* Task requirements
Copy out every line of the data that has the word "guarded" somewhere in it.

(Records from a data source)

#####

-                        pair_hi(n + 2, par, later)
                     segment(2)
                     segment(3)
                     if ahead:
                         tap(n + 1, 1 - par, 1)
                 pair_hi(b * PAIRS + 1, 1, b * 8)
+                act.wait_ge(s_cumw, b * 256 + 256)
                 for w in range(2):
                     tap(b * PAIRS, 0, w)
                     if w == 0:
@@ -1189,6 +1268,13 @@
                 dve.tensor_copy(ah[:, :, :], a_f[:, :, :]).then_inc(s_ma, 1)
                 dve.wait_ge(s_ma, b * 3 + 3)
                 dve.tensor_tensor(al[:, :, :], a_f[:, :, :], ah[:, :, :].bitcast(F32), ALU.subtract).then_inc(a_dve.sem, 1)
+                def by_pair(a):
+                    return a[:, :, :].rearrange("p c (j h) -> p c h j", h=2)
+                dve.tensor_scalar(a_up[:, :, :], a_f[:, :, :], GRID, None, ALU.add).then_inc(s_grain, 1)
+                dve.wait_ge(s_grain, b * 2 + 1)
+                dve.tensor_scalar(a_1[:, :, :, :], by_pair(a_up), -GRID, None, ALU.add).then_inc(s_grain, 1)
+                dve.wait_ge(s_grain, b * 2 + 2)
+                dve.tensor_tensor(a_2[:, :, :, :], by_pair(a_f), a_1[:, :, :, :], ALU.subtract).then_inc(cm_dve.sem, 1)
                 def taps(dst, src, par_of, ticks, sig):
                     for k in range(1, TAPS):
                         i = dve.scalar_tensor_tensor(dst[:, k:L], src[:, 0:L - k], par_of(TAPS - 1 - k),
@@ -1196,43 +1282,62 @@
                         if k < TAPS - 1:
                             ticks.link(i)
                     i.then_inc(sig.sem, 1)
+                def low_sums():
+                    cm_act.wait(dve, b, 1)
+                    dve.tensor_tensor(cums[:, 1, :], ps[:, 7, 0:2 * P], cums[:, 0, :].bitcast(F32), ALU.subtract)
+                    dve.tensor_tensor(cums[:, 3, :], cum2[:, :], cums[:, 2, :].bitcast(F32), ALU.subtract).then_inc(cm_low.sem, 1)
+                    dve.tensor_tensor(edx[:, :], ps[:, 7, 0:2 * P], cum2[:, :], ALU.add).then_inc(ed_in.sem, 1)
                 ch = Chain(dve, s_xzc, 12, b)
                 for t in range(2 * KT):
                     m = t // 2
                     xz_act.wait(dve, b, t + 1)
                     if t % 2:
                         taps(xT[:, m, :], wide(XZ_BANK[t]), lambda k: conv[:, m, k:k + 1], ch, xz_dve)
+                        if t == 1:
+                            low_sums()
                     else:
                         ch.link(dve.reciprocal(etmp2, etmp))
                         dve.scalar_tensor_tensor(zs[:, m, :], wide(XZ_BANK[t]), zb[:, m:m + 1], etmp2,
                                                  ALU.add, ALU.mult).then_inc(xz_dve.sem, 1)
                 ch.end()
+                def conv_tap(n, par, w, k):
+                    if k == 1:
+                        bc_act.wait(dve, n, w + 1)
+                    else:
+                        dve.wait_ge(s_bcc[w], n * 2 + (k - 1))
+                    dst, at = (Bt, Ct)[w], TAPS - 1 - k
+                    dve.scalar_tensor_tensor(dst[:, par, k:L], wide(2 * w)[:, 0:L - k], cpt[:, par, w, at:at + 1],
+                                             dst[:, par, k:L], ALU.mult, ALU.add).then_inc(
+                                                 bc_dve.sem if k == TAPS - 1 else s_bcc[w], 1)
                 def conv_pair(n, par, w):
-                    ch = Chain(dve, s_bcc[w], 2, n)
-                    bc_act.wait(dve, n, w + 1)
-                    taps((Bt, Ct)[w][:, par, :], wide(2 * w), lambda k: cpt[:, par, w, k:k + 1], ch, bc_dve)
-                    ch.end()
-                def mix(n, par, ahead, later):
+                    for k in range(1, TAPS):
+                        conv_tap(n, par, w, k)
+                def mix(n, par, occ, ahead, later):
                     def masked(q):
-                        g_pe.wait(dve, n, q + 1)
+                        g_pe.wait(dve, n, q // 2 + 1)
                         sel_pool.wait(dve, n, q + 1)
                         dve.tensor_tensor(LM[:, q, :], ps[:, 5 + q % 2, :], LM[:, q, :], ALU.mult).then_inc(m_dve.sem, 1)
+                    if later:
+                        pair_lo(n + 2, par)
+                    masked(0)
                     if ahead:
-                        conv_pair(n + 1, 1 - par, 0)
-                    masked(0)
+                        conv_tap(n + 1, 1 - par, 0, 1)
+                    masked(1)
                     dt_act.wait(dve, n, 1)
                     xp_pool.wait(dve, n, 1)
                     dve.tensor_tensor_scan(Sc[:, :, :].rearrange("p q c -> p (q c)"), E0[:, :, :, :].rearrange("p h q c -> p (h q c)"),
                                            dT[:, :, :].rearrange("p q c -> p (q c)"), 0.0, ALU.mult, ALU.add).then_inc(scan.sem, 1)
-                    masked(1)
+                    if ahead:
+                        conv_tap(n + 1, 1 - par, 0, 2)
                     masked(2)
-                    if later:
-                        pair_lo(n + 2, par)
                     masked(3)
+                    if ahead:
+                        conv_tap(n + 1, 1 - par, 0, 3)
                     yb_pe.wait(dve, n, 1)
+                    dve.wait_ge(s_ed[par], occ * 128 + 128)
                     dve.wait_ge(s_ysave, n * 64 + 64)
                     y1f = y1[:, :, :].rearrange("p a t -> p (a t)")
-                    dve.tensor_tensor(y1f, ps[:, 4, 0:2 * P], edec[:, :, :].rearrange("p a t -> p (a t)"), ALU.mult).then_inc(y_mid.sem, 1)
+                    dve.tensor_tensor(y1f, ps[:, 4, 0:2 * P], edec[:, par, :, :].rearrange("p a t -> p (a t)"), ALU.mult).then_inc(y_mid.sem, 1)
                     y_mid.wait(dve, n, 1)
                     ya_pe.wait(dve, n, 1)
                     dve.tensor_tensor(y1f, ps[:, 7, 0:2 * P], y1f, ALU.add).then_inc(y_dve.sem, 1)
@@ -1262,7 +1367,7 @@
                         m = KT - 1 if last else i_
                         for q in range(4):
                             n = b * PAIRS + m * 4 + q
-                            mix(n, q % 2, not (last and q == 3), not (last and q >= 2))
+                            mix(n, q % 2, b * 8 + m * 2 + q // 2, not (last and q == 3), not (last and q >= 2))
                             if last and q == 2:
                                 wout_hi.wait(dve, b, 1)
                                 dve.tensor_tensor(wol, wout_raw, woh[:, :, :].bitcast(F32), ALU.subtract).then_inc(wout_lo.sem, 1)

#####

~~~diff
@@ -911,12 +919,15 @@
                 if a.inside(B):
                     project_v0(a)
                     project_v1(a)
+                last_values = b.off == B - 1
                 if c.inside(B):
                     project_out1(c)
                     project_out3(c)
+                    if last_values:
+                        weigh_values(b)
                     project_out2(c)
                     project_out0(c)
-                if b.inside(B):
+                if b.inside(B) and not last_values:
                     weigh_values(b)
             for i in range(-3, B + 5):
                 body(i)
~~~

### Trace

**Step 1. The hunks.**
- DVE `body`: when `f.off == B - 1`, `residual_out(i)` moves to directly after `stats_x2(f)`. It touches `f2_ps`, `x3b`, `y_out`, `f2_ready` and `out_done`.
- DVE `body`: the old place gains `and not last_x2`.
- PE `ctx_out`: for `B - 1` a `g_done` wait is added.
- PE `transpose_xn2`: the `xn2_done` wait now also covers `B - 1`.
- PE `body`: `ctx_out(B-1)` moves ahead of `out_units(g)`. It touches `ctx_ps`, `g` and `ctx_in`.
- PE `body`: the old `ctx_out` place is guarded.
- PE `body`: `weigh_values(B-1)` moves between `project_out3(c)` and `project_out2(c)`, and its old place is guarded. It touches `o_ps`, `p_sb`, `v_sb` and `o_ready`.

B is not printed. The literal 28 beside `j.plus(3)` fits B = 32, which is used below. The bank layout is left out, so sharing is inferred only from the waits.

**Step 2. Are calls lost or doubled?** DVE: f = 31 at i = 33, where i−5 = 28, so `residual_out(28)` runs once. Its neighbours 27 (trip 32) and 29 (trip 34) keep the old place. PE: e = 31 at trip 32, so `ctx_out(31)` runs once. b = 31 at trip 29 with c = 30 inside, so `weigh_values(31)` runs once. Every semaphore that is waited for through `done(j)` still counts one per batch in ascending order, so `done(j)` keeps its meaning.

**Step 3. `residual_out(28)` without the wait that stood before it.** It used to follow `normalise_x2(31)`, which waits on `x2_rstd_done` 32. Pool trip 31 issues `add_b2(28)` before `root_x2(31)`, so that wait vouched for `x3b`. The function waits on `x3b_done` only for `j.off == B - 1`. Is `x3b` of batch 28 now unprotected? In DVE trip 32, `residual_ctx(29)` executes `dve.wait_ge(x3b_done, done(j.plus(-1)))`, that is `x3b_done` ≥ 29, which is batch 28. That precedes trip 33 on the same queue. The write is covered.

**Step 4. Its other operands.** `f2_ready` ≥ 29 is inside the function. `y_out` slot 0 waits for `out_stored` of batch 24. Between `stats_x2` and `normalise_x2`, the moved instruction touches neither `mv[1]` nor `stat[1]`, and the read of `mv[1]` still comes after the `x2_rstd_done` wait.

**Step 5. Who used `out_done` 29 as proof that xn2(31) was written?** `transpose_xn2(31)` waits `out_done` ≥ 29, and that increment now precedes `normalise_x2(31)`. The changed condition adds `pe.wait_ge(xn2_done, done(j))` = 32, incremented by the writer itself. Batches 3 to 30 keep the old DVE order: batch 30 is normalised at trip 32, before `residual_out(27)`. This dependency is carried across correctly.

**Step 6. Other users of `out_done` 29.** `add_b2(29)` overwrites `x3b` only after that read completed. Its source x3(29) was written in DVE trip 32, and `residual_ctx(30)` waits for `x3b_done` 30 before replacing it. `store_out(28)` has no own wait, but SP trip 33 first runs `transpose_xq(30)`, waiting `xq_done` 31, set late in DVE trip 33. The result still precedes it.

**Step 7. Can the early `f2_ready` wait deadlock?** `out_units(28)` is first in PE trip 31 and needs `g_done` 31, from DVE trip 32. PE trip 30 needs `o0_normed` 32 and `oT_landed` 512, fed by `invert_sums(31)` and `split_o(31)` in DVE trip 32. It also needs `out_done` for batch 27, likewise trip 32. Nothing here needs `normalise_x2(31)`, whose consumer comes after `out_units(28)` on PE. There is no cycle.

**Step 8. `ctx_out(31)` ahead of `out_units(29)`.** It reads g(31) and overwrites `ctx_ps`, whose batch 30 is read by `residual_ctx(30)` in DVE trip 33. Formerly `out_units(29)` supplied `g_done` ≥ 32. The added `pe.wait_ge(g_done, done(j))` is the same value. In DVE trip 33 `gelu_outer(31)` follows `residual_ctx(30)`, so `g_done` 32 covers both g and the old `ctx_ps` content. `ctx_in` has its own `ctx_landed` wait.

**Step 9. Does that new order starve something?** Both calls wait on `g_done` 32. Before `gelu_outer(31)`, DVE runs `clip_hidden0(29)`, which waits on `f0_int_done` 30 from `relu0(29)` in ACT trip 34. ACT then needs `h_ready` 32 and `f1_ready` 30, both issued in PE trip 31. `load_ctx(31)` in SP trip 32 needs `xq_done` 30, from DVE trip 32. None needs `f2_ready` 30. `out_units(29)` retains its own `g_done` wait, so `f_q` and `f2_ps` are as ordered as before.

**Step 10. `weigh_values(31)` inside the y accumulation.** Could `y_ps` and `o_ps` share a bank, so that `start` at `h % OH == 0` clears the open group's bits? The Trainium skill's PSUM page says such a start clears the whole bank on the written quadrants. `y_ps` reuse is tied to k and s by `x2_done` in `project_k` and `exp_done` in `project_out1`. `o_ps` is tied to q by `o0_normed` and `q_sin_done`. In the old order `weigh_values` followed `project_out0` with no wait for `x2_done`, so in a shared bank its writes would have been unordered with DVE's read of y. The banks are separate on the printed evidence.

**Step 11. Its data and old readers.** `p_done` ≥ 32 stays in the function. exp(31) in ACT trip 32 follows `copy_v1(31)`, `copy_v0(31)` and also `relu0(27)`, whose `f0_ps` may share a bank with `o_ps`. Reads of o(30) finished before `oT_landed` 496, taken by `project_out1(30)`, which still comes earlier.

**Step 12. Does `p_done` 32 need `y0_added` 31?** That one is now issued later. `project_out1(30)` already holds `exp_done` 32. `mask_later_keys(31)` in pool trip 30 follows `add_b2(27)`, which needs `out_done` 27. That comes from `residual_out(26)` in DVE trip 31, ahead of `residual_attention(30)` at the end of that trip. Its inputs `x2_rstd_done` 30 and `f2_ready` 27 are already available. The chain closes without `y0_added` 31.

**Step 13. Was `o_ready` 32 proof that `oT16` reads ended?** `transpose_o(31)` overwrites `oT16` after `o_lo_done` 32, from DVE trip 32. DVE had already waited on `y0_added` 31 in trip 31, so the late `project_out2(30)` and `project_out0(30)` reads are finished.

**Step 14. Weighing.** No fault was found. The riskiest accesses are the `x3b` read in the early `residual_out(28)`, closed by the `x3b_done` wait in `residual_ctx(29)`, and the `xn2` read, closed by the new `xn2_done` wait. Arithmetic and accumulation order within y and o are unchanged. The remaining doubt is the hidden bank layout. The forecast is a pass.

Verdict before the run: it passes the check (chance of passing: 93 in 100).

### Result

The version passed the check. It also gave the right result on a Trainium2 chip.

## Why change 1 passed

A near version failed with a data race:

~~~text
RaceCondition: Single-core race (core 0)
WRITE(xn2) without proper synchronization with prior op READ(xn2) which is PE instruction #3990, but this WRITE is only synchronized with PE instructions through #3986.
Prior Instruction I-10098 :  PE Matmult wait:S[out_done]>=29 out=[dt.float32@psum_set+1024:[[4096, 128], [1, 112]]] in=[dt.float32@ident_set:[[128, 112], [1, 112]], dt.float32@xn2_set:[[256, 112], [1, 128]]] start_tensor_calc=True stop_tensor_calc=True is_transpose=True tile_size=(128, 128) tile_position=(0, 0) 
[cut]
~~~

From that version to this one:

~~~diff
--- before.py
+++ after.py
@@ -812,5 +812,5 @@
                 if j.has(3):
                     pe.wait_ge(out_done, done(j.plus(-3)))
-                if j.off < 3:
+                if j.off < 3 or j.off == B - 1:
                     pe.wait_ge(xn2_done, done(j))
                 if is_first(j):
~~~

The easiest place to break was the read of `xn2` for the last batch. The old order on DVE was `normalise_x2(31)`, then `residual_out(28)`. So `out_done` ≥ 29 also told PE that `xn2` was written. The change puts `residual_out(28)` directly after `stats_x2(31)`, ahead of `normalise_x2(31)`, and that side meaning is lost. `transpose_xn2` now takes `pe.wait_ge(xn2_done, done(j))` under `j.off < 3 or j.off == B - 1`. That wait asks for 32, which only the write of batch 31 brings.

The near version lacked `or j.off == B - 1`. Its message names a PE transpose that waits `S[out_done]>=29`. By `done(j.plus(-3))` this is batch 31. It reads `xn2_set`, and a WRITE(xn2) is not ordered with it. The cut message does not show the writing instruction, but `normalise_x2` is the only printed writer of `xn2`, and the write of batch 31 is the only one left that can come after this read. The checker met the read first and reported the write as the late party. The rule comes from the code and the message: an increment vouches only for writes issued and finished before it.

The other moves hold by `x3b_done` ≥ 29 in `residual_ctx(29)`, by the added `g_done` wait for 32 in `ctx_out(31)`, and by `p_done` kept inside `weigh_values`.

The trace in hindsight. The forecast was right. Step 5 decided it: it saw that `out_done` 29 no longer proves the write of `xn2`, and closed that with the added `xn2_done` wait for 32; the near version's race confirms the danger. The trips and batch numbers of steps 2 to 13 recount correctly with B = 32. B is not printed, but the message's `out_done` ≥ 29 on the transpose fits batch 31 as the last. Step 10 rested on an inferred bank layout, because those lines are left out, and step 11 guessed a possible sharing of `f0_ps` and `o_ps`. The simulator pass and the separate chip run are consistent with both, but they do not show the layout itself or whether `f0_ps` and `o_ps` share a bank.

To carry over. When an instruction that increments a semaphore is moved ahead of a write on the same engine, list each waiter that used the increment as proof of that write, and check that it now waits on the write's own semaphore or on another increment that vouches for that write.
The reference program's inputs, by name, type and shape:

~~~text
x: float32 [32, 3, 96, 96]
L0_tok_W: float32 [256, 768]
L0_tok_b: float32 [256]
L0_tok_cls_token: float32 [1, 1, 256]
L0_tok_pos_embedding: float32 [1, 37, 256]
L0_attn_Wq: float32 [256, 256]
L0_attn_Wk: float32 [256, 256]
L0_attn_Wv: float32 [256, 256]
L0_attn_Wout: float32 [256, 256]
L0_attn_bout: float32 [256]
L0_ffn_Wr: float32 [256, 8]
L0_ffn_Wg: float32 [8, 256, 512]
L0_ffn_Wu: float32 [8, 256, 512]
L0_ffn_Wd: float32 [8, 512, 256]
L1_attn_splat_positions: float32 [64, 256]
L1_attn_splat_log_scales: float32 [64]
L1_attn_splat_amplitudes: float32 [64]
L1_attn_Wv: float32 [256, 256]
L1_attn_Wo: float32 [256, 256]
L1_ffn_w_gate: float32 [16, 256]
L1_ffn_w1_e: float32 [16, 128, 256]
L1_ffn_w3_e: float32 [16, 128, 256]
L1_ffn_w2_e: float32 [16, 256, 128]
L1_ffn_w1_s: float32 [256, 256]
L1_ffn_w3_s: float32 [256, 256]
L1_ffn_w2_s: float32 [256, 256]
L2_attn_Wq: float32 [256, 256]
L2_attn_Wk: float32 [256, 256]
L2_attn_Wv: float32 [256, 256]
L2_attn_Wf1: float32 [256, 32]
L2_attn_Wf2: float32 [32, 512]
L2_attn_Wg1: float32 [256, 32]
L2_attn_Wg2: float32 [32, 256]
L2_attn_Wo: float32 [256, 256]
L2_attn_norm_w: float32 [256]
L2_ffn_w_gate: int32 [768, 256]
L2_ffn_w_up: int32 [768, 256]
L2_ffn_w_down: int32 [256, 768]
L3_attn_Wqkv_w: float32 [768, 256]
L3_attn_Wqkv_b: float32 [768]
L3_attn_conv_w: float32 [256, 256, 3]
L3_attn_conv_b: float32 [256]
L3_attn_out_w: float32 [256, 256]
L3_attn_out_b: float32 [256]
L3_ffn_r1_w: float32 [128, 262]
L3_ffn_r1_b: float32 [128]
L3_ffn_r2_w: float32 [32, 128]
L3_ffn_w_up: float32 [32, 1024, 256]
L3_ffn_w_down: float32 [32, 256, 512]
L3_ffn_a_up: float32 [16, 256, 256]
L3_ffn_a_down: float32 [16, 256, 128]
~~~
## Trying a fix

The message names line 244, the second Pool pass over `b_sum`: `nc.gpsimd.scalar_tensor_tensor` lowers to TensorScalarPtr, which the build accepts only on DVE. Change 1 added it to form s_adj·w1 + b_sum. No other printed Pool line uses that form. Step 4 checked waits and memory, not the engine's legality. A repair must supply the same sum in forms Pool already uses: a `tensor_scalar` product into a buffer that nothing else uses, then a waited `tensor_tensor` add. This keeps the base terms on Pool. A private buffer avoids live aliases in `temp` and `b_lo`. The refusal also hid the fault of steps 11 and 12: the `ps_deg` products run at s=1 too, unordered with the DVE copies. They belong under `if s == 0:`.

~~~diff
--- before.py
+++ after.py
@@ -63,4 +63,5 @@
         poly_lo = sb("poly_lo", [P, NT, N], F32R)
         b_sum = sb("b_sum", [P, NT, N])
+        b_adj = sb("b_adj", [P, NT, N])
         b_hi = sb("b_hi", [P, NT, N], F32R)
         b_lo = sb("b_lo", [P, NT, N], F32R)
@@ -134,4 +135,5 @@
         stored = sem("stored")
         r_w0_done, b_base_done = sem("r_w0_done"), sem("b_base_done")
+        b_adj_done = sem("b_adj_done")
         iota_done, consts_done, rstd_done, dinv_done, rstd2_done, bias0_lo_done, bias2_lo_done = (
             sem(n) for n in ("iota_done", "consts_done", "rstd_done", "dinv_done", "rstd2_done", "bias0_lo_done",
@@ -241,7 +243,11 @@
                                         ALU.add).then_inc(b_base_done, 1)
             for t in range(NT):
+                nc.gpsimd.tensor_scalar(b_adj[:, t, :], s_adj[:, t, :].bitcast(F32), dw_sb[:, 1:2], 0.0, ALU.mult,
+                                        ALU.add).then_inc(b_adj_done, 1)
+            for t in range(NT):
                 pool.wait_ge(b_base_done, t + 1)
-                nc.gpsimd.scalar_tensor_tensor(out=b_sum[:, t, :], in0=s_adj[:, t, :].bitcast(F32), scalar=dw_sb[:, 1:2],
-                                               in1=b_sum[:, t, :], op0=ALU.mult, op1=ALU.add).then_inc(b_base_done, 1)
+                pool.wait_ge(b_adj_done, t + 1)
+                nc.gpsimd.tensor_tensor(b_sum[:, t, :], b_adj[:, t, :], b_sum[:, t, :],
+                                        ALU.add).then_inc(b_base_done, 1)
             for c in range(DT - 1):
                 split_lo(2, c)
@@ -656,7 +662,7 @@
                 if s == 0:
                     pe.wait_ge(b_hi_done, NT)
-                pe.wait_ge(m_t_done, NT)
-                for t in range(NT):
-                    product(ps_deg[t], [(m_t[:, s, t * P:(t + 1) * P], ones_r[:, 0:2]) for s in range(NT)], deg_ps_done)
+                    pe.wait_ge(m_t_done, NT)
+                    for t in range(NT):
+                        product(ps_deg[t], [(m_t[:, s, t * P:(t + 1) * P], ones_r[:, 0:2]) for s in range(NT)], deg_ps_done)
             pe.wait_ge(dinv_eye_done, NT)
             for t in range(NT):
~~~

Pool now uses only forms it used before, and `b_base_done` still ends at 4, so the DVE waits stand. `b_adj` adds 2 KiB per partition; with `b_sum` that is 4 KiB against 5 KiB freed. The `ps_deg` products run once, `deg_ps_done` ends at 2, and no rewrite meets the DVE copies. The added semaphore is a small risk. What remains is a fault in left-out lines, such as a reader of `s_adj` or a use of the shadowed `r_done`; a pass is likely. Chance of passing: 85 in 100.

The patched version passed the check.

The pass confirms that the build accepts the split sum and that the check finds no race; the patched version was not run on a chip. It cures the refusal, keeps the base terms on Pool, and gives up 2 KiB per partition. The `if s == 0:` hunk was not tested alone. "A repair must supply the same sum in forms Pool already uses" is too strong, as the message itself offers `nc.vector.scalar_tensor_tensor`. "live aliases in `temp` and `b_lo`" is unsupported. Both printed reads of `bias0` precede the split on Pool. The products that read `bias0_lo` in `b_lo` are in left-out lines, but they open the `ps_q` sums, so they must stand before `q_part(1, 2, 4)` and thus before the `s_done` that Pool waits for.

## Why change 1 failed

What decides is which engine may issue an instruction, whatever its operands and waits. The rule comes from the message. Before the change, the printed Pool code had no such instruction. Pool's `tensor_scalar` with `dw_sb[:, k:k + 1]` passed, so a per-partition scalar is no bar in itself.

#####

* Output for this exercise
- PE `body`: the old `ctx_out` place is guarded.
- PE `body`: `weigh_values(B-1)` moves between `project_out3(c)` and `project_out2(c)`, and its old place is guarded. It touches `o_ps`, `p_sb`, `v_sb` and `o_ready`.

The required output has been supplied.